Billionaire hedge fund manager Ray Dalio is not only worried about the U.S. recession.

“This” is Trump’s international tariffs.

“The recession is two negative seasons of GDP, is there a little bit of going there. We always have these things. We have something deeper,” the investor and Bridgewater founder explained. “We have a breakdown of currency orders. We will change the currency order because we can’t spend the amount of money. So we have this problem. When we talk about the dollar and we talk about tariffs, we have it.”

He added that the situation the United States has faced is precedent. “The era like this is very much like the 1930s. I’ve learned history. This will repeat over and over again. So if you take tariffs, if you take debts, if you take rising forces to challenge existing forces, if you take these factors and look at these factors and look at these factors, these orders, systems, systems, very, very, very, very, very, very, very, very, very, very disruptive things can produce very, very good things. This can cause worse things.

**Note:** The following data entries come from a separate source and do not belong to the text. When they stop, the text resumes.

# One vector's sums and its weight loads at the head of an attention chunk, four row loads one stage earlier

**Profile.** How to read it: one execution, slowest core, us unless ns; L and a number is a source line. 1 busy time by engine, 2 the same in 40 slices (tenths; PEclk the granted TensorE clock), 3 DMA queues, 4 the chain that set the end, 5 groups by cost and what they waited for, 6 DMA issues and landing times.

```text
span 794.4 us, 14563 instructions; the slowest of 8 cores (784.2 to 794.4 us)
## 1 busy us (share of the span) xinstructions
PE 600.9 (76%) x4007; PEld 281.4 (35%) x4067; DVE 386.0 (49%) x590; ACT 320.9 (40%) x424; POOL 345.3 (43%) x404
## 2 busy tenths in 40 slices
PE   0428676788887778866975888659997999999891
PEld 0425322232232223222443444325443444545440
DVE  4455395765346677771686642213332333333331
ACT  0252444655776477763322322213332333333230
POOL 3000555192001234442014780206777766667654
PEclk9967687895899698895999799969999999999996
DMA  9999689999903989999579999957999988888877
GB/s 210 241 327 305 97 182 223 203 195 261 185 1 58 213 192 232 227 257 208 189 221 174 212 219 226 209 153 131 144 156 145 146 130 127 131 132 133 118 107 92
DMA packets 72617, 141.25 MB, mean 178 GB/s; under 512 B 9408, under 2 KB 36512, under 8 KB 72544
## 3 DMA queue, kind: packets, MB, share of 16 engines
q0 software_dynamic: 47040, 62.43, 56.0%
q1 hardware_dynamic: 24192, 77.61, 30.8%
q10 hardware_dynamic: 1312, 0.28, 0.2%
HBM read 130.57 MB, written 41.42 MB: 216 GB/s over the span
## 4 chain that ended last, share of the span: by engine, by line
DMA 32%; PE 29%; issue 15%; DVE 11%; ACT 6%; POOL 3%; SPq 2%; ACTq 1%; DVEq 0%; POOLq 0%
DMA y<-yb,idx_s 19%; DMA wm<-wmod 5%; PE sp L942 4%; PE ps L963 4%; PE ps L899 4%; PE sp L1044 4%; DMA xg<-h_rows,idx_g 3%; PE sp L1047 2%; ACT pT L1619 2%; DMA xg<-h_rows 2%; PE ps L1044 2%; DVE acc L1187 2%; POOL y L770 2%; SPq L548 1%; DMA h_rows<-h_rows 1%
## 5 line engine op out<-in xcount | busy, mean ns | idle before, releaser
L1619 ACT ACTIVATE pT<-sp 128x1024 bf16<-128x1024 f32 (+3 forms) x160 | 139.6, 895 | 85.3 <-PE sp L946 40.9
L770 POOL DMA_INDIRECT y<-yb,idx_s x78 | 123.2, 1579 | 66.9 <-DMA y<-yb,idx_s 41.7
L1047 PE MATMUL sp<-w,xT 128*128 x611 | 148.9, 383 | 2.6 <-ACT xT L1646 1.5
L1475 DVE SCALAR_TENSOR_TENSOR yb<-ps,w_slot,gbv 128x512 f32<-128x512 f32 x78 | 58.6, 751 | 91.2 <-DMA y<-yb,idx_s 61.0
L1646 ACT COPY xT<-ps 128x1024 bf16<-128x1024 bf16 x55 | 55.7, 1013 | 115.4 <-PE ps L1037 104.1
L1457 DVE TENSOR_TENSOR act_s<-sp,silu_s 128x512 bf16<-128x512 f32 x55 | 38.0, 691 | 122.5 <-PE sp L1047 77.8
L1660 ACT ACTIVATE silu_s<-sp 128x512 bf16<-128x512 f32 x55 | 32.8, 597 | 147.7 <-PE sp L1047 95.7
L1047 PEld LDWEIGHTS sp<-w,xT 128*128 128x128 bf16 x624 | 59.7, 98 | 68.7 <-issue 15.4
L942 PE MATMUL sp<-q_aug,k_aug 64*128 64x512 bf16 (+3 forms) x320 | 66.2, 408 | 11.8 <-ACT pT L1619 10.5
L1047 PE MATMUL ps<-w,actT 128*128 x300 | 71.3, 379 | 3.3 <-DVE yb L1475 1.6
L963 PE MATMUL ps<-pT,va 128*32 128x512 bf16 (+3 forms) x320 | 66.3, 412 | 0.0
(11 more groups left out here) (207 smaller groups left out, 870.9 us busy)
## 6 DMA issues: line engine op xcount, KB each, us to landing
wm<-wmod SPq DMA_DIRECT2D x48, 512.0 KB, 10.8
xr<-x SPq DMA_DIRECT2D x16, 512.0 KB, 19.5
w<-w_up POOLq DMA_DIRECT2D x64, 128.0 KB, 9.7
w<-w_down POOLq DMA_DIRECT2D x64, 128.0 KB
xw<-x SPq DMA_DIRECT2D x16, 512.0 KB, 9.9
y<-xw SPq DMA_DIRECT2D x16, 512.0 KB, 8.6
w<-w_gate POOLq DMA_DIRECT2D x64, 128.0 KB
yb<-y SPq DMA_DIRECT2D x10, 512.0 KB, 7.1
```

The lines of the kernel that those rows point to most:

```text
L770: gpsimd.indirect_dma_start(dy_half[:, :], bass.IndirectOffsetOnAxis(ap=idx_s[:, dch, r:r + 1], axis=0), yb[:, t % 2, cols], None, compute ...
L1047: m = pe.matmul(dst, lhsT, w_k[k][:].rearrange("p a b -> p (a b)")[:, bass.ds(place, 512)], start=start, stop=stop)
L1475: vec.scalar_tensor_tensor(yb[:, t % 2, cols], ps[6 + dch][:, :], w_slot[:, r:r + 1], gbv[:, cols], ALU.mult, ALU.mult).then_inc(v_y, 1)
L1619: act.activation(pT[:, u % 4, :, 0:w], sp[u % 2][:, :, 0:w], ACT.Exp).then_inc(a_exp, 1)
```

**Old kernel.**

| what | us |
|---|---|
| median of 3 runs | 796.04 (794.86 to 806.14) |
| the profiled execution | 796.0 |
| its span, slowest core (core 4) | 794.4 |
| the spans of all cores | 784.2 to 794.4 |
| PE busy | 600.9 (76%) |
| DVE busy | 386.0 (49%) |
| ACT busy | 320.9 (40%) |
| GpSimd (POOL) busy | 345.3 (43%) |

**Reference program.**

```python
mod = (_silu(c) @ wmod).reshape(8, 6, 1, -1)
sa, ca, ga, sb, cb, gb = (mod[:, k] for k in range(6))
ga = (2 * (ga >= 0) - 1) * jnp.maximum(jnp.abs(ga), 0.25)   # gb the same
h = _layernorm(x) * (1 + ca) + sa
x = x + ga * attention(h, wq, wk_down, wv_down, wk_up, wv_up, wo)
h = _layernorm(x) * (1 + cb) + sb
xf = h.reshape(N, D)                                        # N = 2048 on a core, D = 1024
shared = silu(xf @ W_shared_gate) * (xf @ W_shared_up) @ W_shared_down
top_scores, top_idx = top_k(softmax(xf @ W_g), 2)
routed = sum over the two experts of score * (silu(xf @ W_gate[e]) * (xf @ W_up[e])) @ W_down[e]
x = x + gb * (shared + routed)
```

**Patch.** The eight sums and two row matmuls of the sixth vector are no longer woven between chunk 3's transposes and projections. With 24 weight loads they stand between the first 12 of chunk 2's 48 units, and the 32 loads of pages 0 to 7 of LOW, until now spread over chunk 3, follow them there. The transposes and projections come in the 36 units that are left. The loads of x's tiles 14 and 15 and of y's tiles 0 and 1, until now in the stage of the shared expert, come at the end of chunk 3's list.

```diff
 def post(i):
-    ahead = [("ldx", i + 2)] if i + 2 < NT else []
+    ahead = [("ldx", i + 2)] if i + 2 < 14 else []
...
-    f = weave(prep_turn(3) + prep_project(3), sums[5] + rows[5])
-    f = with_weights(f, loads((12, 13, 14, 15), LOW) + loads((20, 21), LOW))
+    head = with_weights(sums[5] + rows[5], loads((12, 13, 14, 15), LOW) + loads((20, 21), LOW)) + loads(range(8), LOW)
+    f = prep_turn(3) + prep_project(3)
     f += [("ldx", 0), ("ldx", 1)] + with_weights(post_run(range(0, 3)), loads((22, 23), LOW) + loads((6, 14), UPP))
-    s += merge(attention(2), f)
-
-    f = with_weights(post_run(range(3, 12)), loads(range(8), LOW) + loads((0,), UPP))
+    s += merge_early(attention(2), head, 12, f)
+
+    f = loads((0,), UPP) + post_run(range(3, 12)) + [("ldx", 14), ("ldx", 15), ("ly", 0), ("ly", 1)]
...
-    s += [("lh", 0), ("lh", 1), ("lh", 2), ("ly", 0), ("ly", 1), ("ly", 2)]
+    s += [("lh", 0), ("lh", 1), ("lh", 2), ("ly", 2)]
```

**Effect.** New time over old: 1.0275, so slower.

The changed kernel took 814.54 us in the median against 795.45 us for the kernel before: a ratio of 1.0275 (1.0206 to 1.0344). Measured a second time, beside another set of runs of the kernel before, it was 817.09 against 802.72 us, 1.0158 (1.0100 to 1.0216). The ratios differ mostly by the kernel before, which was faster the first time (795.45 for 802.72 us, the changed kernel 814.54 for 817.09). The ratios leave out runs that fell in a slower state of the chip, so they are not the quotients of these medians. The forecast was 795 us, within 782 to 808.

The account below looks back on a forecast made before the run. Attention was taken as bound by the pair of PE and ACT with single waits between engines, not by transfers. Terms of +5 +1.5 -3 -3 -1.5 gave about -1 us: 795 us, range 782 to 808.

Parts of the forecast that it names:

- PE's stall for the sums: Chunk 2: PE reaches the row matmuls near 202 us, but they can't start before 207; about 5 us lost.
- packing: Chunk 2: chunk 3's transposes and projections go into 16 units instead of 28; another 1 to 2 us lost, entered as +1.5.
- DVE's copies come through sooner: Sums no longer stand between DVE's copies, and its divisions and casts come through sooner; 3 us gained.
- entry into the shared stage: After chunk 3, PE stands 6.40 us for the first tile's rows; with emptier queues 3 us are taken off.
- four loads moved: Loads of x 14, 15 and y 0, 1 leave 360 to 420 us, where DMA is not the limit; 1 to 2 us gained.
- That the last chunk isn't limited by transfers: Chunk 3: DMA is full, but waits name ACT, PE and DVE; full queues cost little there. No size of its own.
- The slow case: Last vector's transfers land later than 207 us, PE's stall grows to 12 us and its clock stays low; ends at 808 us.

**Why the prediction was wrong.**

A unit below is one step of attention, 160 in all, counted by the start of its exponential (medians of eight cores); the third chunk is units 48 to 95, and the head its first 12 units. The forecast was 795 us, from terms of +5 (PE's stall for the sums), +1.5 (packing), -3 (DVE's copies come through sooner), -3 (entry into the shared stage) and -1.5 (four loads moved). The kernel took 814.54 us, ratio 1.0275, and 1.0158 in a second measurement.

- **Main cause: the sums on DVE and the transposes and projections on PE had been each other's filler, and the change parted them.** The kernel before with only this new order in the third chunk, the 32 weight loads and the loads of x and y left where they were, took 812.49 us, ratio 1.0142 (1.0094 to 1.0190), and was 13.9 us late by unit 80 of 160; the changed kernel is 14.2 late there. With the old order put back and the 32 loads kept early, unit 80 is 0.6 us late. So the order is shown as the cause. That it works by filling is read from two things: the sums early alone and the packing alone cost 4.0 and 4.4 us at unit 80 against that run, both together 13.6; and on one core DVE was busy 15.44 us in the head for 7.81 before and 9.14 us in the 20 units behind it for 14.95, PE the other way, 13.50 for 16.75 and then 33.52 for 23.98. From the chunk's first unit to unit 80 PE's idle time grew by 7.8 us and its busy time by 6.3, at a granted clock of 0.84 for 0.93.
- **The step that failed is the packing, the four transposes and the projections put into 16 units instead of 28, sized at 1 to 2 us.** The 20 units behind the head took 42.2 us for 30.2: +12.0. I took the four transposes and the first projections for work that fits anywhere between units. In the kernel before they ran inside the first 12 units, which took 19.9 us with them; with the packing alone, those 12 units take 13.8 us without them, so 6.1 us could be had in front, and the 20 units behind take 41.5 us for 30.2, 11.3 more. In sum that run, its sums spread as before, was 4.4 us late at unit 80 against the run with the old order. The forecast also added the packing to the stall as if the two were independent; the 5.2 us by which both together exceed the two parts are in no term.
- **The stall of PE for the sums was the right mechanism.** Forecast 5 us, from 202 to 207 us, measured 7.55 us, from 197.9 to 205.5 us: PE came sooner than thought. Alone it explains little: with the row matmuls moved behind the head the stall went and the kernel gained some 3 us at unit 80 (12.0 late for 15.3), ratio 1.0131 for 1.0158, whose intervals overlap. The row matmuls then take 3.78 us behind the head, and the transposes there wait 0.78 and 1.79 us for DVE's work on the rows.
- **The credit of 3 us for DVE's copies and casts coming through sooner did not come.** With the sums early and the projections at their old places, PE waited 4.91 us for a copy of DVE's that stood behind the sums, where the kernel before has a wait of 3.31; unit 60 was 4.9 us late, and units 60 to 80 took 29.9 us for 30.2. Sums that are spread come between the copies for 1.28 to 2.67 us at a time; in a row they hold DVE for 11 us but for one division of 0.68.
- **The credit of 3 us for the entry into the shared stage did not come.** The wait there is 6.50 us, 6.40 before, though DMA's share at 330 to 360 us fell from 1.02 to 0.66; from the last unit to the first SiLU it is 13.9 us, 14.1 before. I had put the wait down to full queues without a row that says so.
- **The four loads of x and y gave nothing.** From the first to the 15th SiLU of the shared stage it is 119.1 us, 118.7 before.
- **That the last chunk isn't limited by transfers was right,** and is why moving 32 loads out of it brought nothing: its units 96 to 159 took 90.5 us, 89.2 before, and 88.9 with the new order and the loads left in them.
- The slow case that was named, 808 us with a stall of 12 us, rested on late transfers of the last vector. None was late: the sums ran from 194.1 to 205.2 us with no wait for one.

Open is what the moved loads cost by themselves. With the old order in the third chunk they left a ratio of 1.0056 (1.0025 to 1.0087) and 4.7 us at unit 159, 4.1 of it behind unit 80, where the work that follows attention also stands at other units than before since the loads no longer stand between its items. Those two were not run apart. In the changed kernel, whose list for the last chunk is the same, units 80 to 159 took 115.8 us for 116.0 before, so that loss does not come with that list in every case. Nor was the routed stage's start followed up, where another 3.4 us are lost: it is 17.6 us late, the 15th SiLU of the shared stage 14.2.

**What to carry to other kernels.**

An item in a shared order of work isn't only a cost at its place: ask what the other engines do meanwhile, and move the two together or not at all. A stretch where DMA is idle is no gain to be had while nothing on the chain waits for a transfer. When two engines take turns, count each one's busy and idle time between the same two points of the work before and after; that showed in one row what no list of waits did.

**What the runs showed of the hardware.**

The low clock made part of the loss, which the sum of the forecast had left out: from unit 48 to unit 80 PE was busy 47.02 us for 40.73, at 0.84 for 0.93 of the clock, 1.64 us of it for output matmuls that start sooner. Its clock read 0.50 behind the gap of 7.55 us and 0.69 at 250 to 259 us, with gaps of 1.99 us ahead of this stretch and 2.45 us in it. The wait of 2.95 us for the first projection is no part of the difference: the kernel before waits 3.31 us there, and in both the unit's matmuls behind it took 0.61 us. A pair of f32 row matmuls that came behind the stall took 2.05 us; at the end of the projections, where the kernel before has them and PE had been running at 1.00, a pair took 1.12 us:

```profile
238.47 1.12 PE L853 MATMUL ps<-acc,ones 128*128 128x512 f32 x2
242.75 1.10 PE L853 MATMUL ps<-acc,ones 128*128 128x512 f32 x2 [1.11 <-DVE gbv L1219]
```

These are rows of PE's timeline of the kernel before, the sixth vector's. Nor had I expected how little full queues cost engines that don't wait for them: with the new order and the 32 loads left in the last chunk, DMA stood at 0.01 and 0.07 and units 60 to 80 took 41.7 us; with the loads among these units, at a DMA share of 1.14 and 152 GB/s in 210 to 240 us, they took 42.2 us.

After Welk asked Dalio to clarify (and point out that the 2008 recession was correctly predicted), he added that the United States was “at the juncture.”

“Let’s take the budget. If the budget deficit can be reduced to 3% of GDP, then if there is no change, it will be about 7%. “If it can be reduced to about 3% of GDP and these trade deficits etc can be managed in the right way, then this can all be managed well. I believe that members of Congress should take the assurance, I call the 3% guarantee. In one way or another, they will encounter debt, and if they don’t, then we will have any problems than normal recession.”

Welk continued to push Dalio and asked him to name his “greatest fear” in terms of the financial crisis. “The value of money, what is wealth’s store wealth? That’s a kind of bond. In other words, one’s debt is the asset of another, the bondholder. So if that kind of wealth “shop holding” is in danger because there is too much supply and demand, and we have monetary inflation,” he explained. “We will suffer a lot of damage. It could be like the collapse of the monetary system of ’71. It might be like 2008. It will be very serious.”